In full and without alteration, transcribe the listing.

* _SUPPLIED INFORMATION_
Start of Block
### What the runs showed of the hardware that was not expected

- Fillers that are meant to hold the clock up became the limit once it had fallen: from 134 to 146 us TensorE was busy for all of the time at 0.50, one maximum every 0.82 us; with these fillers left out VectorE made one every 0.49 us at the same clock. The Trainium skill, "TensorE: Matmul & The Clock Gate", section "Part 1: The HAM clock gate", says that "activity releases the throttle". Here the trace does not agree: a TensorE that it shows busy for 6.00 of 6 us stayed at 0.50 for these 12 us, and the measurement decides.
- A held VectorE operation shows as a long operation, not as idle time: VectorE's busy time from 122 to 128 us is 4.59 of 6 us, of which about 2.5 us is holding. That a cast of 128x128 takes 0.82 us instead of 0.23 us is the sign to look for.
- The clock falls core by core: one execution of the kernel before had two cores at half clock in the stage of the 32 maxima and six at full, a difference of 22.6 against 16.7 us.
End of Block
* _EXERCISE ANSWER_
### What the runs showed of the hardware that was not expected

- Fillers that are meant to hold the clock up became the limit once it had fallen: from 134 to 146 us TensorE was busy for all of the time at 0.50, one maximum every 0.82 us; with these fillers left out VectorE made one every 0.49 us at the same clock. The Trainium skill, "TensorE: Matmul & The Clock Gate", section "Part 1: The HAM clock gate", says that "activity releases the throttle". Here the trace does not agree: a TensorE that it shows busy for 6.00 of 6 us stayed at 0.50 for these 12 us, and the measurement decides.
- A held VectorE operation shows as a long operation, not as idle time: VectorE's busy time from 122 to 128 us is 4.59 of 6 us, of which about 2.5 us is holding. That a cast of 128x128 takes 0.82 us instead of 0.23 us is the sign to look for.
- The clock falls core by core: one execution of the kernel before had two cores at half clock in the stage of the 32 maxima and six at full, a difference of 22.6 against 16.7 us.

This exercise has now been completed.